My understanding is what I have written in the previous post.
How much relaxation will be sufficient?

GD_P

 

[GD_P]

@Tmoose
Since the flight member is supported on the secondary member near its landing and base plate (pin support) at the start,
Secondary member being flexible transfer the force to flight member which is transferred to anchor finally, resulting in significant shear.

GD_P

 

[BridgeSmith]

"I wonder how do you ensure the bolts will be in tension with levelling nuts used."

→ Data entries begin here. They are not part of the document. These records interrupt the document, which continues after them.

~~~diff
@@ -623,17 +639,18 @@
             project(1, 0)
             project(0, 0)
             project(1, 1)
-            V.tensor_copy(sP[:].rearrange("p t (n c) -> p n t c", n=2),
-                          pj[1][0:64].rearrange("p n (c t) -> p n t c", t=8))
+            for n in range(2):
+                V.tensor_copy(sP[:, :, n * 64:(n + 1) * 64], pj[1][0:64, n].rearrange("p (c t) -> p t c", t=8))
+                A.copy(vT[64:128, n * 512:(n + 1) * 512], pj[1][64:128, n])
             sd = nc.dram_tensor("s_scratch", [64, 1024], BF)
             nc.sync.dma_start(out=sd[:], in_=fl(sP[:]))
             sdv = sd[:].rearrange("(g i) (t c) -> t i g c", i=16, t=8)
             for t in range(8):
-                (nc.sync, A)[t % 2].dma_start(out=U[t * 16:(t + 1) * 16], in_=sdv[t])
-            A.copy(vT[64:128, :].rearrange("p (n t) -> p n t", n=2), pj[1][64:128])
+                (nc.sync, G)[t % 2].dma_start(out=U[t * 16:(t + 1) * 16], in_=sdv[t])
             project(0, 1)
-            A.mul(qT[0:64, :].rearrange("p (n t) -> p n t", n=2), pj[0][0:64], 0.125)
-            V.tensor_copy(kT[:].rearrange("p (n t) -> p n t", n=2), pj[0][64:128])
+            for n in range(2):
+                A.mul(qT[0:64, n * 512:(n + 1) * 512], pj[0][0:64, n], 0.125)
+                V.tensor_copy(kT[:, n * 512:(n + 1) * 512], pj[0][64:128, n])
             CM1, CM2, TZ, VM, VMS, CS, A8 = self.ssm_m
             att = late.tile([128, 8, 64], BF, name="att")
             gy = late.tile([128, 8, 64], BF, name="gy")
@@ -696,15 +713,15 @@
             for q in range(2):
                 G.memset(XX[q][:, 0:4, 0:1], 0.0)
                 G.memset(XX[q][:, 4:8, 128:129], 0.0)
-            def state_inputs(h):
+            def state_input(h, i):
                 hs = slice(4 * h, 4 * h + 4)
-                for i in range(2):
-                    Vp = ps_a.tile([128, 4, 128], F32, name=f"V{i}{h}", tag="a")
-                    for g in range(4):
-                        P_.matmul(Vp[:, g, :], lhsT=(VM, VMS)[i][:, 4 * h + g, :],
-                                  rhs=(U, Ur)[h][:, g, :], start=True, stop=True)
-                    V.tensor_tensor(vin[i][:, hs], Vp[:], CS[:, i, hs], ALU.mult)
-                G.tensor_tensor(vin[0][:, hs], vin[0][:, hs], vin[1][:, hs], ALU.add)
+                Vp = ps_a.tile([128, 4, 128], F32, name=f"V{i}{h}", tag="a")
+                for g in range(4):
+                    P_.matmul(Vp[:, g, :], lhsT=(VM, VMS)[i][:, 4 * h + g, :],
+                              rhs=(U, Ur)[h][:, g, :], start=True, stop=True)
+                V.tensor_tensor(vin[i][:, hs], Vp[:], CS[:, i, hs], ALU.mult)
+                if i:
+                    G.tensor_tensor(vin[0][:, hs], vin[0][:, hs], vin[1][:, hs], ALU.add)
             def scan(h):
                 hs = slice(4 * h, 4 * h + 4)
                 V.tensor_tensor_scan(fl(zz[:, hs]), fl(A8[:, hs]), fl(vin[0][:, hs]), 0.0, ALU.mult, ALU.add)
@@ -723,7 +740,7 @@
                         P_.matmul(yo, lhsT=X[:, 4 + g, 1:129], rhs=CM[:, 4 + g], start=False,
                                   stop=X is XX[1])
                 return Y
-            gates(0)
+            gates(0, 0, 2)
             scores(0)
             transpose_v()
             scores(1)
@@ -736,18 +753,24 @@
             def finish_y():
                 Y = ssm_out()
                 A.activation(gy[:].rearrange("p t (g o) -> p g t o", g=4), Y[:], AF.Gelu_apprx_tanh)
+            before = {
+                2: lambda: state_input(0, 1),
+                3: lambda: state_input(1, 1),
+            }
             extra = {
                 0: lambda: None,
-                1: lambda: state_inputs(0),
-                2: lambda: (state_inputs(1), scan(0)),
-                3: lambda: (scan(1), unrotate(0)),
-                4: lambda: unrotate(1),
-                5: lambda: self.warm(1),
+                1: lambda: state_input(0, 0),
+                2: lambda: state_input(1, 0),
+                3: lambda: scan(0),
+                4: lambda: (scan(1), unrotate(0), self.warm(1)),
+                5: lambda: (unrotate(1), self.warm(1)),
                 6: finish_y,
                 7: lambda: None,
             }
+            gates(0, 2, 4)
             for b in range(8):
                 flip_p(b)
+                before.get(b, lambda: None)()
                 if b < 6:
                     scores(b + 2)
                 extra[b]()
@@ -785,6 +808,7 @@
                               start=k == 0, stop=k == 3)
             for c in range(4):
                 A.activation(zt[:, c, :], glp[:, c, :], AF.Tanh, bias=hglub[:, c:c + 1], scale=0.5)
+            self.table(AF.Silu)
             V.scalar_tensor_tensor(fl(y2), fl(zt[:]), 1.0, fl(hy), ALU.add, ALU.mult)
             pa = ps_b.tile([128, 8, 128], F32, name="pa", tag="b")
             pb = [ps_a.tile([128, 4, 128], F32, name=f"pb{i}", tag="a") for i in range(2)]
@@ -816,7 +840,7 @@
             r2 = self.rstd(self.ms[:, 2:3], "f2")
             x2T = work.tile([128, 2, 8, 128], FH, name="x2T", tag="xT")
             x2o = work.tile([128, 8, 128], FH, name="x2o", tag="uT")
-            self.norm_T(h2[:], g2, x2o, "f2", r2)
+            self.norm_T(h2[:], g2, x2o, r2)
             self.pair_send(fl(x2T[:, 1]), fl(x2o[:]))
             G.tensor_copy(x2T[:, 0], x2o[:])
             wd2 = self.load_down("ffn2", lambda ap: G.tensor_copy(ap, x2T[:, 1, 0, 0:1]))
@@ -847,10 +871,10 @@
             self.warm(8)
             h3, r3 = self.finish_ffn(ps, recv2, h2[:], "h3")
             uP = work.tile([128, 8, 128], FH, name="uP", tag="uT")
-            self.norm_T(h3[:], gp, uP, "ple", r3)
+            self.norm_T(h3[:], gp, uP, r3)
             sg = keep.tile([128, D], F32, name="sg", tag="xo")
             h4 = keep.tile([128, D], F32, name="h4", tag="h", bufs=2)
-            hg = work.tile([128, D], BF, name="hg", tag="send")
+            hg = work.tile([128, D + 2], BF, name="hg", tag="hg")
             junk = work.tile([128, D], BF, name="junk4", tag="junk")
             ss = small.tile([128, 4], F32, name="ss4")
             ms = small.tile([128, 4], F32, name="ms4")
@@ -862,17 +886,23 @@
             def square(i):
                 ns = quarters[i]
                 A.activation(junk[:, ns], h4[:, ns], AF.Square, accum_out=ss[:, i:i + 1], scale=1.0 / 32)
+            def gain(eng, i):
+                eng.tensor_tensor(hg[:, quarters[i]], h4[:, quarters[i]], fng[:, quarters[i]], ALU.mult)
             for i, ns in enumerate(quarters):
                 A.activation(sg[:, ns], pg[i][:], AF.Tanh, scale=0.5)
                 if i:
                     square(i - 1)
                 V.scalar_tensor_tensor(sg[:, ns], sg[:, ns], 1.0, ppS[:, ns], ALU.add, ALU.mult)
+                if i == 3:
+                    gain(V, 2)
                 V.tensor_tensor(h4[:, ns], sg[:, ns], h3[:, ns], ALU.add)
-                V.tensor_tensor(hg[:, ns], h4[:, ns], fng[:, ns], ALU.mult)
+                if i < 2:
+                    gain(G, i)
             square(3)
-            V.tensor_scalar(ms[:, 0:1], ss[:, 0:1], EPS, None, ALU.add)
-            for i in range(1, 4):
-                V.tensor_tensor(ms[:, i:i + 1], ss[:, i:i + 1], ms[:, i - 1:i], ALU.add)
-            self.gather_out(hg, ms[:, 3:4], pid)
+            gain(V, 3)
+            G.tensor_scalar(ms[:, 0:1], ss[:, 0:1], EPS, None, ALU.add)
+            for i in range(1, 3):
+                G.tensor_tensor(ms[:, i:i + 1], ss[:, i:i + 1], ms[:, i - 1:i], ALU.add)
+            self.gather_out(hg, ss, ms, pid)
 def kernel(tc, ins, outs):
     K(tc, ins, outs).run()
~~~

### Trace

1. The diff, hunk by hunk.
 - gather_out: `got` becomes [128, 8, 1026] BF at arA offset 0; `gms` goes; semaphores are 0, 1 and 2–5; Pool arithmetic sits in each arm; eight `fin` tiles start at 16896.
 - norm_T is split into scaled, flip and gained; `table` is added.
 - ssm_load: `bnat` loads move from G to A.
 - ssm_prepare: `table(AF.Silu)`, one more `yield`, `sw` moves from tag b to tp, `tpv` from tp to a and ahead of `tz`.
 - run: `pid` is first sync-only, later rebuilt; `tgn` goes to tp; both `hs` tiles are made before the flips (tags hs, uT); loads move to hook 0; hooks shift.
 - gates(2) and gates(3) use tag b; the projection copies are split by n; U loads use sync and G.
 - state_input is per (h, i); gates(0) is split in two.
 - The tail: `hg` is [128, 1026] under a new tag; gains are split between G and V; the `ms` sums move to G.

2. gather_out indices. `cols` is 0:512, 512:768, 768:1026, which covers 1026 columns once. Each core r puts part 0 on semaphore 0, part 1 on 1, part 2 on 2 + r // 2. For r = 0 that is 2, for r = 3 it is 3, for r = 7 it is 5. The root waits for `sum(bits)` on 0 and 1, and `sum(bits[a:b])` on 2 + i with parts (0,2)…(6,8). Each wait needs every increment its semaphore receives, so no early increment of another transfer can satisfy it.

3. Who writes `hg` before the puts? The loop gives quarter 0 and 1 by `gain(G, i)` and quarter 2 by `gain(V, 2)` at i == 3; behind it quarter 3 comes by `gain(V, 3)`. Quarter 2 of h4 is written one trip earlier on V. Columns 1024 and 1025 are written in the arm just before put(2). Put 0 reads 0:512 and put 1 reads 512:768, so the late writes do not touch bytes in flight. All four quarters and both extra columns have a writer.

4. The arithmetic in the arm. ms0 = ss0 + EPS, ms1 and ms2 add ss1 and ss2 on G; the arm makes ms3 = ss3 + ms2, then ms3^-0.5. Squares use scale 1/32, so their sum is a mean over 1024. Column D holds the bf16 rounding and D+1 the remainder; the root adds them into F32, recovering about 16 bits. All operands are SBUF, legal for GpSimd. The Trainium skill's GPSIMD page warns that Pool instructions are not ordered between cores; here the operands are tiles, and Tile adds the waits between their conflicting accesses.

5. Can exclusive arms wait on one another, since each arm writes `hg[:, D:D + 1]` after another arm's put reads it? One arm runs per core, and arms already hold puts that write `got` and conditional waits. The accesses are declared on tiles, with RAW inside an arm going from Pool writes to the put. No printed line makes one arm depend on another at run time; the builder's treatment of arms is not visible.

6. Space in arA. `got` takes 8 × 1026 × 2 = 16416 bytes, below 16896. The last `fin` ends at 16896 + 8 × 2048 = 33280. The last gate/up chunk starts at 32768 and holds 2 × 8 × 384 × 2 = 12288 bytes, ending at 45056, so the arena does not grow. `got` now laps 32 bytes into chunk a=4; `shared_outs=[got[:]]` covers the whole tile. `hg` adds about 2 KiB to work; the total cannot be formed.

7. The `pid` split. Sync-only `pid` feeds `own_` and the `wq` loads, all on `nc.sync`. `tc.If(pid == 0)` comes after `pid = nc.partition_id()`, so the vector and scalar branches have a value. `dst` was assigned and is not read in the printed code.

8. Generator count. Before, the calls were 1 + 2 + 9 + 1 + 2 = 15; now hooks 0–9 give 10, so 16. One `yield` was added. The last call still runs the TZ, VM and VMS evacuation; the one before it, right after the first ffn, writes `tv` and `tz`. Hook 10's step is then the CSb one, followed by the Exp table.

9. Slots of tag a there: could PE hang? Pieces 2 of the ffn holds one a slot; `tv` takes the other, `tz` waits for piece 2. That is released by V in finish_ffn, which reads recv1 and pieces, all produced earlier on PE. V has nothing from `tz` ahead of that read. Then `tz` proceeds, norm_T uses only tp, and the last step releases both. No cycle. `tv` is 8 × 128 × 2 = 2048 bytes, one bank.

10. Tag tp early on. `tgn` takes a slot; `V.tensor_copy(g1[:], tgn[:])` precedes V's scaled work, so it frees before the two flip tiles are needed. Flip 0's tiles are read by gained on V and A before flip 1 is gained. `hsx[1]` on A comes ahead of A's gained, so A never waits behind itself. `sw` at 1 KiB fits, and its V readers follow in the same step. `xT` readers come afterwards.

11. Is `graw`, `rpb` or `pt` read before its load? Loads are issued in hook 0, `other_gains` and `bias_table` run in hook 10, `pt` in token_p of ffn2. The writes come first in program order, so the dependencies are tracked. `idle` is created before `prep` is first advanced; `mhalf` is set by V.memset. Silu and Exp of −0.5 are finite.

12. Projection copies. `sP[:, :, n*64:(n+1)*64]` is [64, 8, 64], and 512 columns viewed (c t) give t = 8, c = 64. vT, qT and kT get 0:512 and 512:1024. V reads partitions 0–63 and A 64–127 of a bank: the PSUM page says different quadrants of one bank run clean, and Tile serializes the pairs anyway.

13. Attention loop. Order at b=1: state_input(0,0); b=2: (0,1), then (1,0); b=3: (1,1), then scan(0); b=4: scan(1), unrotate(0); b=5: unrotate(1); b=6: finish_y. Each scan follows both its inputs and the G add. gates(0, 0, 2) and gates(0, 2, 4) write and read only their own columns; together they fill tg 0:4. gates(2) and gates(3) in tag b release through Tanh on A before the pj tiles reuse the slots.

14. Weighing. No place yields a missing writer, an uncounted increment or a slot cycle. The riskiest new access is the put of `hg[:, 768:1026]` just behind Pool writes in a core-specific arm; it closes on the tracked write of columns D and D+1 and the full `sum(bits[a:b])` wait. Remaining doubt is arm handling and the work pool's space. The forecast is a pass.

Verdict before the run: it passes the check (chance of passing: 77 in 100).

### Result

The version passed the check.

We use a turn-of-the-nut method, specifying some fraction of a turn beyond wrench tight. Although wrench tight is defined rather vaguely as "the full effort of a man using and 18" wrench", which I don't particularly like. Is the "man" PeeWee Herman or Dwayne Johnson?

 

[WARose]

[blue](GD P)[/blue]

How much relaxation will be sufficient?

It depends on how much it is tightened. (And other factors.) But (in general) I am use to seeing about 40-50% of pre-load loss over time.

 

[GD_P]

I am not able to understand how to achieve pretension in the anhors (i.e., compression in foundation).
Please refer attached file.
Now from the fig.
The base plates are positioned using the levelling nuts, hence their position is fix after levelling. So after this when we tight the main anchor nuts it will only develope compression in PART 'A' of the base plate and tension in the PART 'A' of the anchor. If so, let Dwayne Johnson be the man, it won't induce any pretension in the whole anchor bolts (apart from PART 'A'). In such situations how can one use the extra compression to resist shear by friction between the base plate & concrete.
Please correct me if I am wrong.


GD_P

 

[Ingenuity]

I am not able to understand how to achieve pretension in the anchors (i.e., compression in foundation).

With leveling nuts, you won't.

 

[BridgeSmith]

Yes, with leveling nuts and the main anchor nuts torqued, the forces in the anchor bolts below the leveling nuts are due to the loads applied to the base plate. The loading in the 'Part A' length of the bolt should only the preload, if tensioning is done correctly.

"In such situations how can one use the extra compression to resist shear by friction between the base plate & concrete."

You can't. Only the shear capacity of the bolts is all you get. However, as was stated previously, counting on friction between a base plate and concrete is a dubious proposition, but the shear capacity of the bolts can be reliably quantified.

 

[WARose]

I am not able to understand how to achieve pretension in the anhors (i.e., compression in foundation).
Please refer attached file.
Now from the fig.
The base plates are positioned using the levelling nuts, hence their position is fix after levelling. So after this when we tight the main anchor nuts it will only develope compression in PART 'A' of the base plate and tension in the PART 'A' of the anchor. If so, let Dwayne Johnson be the man, it won't induce any pretension in the whole anchor bolts (apart from PART 'A'). In such situations how can one use the extra compression to resist shear by friction between the base plate & concrete.
Please correct me if I am wrong.

I've handled this a few times and what I did was grout underneath while using a form to keep the grout off the corner rods/nuts (sometimes with caulking to seal the edges) and under the plate. Next (once the high-early, non-shrink grout set), you'd have them pull out the form, back off on the leveling nuts to where the plate would effectively be sitting on the new grout......then grout those corners.